Toplantıya Türkan Şoray, Fatma Girik, Hülya Koçyiğit, Filiz Akın, Zeki Alasya, Müjdat Gezen, Müjde Ar ve Zuhal Olcay katılmadı.

CEM YILMAZ'DAN AYAKÜSTÜ ESPRİ
Erdoğan, sanatçılarla tek tek tokalaşarak, ''hoş geldin'' dedi.

Başbakan Erdoğan, Cem Yılmaz'ın elini sıkarken usta komedyen yine hazır cevaplılığını gösterdi ve Erdoğan ve etrafındakileri kahkahaya boğdu.

Başbakan, Cem Yılmaz'a "Senin çektiğin film sayısı kaç oldu en son?" diye sordu. Cem Yılmaz'ın "3" cevabı vermesi üzerine Erdoğan, "3 mü oldu?" diye tekrar sordu. Bunun üzerine Cem Yılmaz esrpriyi patlattı: "3 oldu, 3 yavruyu tamamladım."

GÜLSE BİRSEL'E: SİZE ÇOK GÜLERİM
Toplantıda söz alan 25 sanatçı genel olarak açılıma destek mesajları verdi.

Erdoğan, Gülse Birsel'e "Size çok gülerim" dedi, Mehmet Aslantuğ'u görünce "Çiftliği kahyaya mı bıraktın?" diye sordu.

YILMAZ ERDOĞAN: HAKKARİLİ KÜRDÜM AMA...
Toplatıda söz alan sanatçılardan Yılmaz Erdoğan, açılım sürecine destek vaadinde bulundu. Yılmaz Erdoğan, "Hakkarili Kürdüm ama iyi Türkçe konuşurum. Bu açılım normalleşmeyi getirecek. Kürtçe bir devlet kanalı yeterli değil, 'nin arzu ettiği normalleşmeye böyle gelinecek, bu süreçte elimden geleni yapacağım" dedi.

İCLAL AYDIN: HAKKIMI HELAL ETMİYORUM
Söz alan bir diğer isim İclal Aydın'dı. İclal Aydın, "'de bir şeyler değişmiş olmalıydı. Bunu konuşuyor olmamız, Aleviyim veya Kürdüm diyebilmek, bunu Başbakan'la konuşmak ailem için çok önemliydi. Bir Türkiye mucizesi yaşıyoruz. Bir anne olarak, Türkiye'de yaşayan biri olarak açılımın önünü kapatan hiç kimseye hakkımı helal etmiyorum" diye konuştu.

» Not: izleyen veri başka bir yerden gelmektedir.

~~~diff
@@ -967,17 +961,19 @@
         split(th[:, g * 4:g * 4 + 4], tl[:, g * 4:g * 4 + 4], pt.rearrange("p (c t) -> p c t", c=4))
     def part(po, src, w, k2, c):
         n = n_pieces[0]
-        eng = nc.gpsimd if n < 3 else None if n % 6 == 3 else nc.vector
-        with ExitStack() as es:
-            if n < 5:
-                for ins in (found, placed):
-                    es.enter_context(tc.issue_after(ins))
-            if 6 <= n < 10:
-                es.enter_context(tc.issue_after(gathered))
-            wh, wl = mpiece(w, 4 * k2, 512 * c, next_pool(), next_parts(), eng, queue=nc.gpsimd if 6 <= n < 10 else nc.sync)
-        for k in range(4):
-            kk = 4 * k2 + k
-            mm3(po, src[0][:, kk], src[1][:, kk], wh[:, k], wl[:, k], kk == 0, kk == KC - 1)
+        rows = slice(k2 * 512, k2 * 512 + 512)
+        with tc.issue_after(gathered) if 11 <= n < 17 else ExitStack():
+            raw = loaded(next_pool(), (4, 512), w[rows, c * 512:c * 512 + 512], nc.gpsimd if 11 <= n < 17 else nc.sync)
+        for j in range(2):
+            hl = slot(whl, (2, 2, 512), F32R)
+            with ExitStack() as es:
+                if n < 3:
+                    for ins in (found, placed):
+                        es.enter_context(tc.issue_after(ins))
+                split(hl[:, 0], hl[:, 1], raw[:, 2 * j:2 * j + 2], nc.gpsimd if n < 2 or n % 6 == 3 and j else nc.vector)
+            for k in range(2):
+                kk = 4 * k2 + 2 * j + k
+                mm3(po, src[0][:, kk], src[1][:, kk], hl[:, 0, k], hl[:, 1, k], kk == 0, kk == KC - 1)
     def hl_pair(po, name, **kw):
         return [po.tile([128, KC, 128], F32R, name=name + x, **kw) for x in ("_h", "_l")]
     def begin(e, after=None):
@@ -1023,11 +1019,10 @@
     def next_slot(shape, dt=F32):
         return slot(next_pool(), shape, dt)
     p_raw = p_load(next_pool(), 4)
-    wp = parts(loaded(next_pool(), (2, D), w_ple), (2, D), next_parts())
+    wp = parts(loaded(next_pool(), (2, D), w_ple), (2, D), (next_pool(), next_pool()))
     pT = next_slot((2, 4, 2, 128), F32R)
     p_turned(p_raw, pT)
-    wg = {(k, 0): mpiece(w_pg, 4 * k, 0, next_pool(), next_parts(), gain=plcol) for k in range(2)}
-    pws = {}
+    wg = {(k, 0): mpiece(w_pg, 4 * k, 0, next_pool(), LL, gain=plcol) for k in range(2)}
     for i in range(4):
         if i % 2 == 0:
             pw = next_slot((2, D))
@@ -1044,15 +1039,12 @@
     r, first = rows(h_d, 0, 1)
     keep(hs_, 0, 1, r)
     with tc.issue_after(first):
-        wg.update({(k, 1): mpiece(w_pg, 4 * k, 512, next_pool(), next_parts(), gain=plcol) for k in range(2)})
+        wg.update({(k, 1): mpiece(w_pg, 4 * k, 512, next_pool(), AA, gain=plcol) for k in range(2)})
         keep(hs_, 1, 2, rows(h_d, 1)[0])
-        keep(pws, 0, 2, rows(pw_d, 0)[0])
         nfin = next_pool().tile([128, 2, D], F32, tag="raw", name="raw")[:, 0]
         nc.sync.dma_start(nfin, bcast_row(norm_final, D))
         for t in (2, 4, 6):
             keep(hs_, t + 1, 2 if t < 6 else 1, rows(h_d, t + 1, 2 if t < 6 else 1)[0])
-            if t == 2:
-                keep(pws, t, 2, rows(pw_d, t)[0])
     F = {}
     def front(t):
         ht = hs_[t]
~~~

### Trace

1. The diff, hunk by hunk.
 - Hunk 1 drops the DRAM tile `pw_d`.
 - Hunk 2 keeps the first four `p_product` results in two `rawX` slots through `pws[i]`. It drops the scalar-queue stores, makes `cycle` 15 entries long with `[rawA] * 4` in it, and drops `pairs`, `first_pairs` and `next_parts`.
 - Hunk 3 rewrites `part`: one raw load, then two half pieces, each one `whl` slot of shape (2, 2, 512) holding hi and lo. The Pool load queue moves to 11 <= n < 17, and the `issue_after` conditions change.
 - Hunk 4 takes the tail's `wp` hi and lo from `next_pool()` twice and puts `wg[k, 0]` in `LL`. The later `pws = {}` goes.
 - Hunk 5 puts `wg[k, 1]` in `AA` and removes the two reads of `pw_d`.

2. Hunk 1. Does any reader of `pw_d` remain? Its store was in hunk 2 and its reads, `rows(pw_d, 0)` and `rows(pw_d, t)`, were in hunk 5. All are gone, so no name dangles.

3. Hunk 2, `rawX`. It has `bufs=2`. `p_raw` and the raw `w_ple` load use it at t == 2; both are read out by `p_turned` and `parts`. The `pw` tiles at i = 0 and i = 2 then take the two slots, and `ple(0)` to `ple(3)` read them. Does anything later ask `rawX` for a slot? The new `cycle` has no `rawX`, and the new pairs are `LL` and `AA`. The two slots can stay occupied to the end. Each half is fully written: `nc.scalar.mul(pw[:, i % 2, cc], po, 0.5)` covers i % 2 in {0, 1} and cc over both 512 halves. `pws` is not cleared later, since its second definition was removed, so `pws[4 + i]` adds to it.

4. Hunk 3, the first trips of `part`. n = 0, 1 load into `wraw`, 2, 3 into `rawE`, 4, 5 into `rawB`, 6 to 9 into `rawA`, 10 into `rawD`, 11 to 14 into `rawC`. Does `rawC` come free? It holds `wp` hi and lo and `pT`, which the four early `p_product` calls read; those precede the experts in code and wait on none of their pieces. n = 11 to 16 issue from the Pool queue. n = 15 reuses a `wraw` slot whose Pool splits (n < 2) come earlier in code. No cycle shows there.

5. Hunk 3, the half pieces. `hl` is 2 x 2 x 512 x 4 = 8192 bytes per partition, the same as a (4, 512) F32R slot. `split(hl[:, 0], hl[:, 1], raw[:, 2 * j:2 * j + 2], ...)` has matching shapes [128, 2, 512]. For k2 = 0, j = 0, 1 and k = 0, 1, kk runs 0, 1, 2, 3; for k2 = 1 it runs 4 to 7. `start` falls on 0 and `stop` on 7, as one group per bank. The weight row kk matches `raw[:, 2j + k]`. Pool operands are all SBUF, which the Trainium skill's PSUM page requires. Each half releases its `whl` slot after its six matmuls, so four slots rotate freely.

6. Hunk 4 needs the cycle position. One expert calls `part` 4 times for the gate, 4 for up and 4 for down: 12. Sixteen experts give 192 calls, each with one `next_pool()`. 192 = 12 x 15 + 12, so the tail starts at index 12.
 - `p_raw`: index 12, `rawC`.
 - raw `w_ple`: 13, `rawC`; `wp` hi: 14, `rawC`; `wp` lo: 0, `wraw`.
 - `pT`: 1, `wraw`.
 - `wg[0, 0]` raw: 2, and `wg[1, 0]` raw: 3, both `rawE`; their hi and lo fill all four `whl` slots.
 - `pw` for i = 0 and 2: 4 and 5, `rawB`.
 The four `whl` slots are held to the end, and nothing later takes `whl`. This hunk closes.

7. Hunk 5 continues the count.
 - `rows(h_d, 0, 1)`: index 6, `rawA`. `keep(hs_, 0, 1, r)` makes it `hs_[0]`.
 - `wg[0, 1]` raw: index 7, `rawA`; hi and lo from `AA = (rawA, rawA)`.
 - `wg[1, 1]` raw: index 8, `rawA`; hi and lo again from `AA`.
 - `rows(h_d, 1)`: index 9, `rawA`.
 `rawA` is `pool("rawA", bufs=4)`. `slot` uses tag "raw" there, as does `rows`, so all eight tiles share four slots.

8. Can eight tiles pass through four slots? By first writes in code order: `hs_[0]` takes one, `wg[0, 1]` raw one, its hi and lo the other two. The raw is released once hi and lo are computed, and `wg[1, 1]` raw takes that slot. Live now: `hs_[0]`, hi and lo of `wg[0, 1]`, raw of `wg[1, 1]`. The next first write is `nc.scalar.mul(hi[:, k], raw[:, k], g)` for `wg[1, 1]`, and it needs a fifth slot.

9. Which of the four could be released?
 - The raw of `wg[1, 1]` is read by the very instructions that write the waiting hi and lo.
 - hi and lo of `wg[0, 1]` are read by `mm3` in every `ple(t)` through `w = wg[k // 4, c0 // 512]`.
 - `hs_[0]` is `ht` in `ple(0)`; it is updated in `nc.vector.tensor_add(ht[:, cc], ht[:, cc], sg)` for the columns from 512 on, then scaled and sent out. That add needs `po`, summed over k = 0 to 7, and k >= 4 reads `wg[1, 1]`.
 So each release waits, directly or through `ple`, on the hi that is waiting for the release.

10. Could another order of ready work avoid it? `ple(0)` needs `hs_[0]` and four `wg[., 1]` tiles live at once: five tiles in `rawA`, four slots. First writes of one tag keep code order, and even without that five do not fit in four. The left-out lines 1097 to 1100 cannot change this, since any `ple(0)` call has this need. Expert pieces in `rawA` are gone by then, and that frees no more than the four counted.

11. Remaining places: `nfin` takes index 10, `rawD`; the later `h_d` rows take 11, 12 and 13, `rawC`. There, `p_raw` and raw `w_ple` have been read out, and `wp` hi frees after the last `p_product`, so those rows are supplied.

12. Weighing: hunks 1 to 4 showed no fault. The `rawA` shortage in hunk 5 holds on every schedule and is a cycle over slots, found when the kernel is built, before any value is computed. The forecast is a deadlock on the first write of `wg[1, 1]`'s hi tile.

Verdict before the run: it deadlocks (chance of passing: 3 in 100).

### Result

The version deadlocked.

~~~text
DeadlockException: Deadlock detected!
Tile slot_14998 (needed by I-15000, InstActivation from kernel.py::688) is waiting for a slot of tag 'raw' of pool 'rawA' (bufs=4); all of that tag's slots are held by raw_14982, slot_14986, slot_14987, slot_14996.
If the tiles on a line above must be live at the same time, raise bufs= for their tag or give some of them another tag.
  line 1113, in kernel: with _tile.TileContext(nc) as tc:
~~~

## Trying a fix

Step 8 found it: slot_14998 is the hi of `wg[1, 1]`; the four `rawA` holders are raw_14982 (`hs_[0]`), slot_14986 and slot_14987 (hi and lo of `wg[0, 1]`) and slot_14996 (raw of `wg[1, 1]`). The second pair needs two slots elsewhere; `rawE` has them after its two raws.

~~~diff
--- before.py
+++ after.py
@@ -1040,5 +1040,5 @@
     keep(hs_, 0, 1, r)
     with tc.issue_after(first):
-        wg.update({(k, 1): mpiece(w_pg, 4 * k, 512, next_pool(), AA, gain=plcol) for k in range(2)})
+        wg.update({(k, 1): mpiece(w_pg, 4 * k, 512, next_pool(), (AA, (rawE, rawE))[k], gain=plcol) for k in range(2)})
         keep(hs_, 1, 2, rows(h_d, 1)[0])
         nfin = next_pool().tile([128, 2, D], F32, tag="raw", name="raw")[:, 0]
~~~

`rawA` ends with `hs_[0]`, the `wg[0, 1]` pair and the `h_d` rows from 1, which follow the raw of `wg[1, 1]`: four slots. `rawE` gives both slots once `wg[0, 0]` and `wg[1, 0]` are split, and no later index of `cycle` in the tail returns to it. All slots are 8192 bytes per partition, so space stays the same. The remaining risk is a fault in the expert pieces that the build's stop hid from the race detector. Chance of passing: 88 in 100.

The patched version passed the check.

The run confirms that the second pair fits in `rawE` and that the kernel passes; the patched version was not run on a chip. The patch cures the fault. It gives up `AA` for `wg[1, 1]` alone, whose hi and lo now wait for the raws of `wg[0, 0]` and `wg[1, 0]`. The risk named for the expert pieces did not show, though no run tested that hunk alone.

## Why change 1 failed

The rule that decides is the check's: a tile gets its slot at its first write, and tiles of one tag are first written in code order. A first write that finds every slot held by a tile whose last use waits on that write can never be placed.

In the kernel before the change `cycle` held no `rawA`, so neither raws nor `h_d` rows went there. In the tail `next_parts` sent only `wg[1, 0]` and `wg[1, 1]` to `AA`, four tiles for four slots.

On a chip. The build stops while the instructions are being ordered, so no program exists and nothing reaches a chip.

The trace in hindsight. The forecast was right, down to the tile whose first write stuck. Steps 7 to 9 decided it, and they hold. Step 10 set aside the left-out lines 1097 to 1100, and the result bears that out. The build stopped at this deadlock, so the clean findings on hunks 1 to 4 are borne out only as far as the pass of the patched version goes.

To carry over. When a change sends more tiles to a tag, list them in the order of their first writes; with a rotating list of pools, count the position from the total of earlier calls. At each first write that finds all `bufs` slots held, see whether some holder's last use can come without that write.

DEVLET BELGESEL ÇEKERSE...
Toplantının neşesiyse yönetmen Sırrı Süreyya Önder oldu. Önder, konuşmasında gazeteci Belma Akçura'nın "Devletin Kürt Filmi" kitabından alıntılar yaptı. Kitapta devletin terörle mücadeleye destek için 3 ayda yapmak istediği belgeselin akıl almaz engellerle 3 yılda bitirilebildiği sonunda da rafa kalktığı anlatılıyor.

MUSTAFA ALTIOKLAR: SİZİ DEMOKRAT BULUYORUM
Söz alan isimlerden yönetmen Mustafa Altıoklar, Başbakan Erdoğan'a "Sizinle aynı görüşleri paylaşmasak da sizi demokrat buluyorum" dedi.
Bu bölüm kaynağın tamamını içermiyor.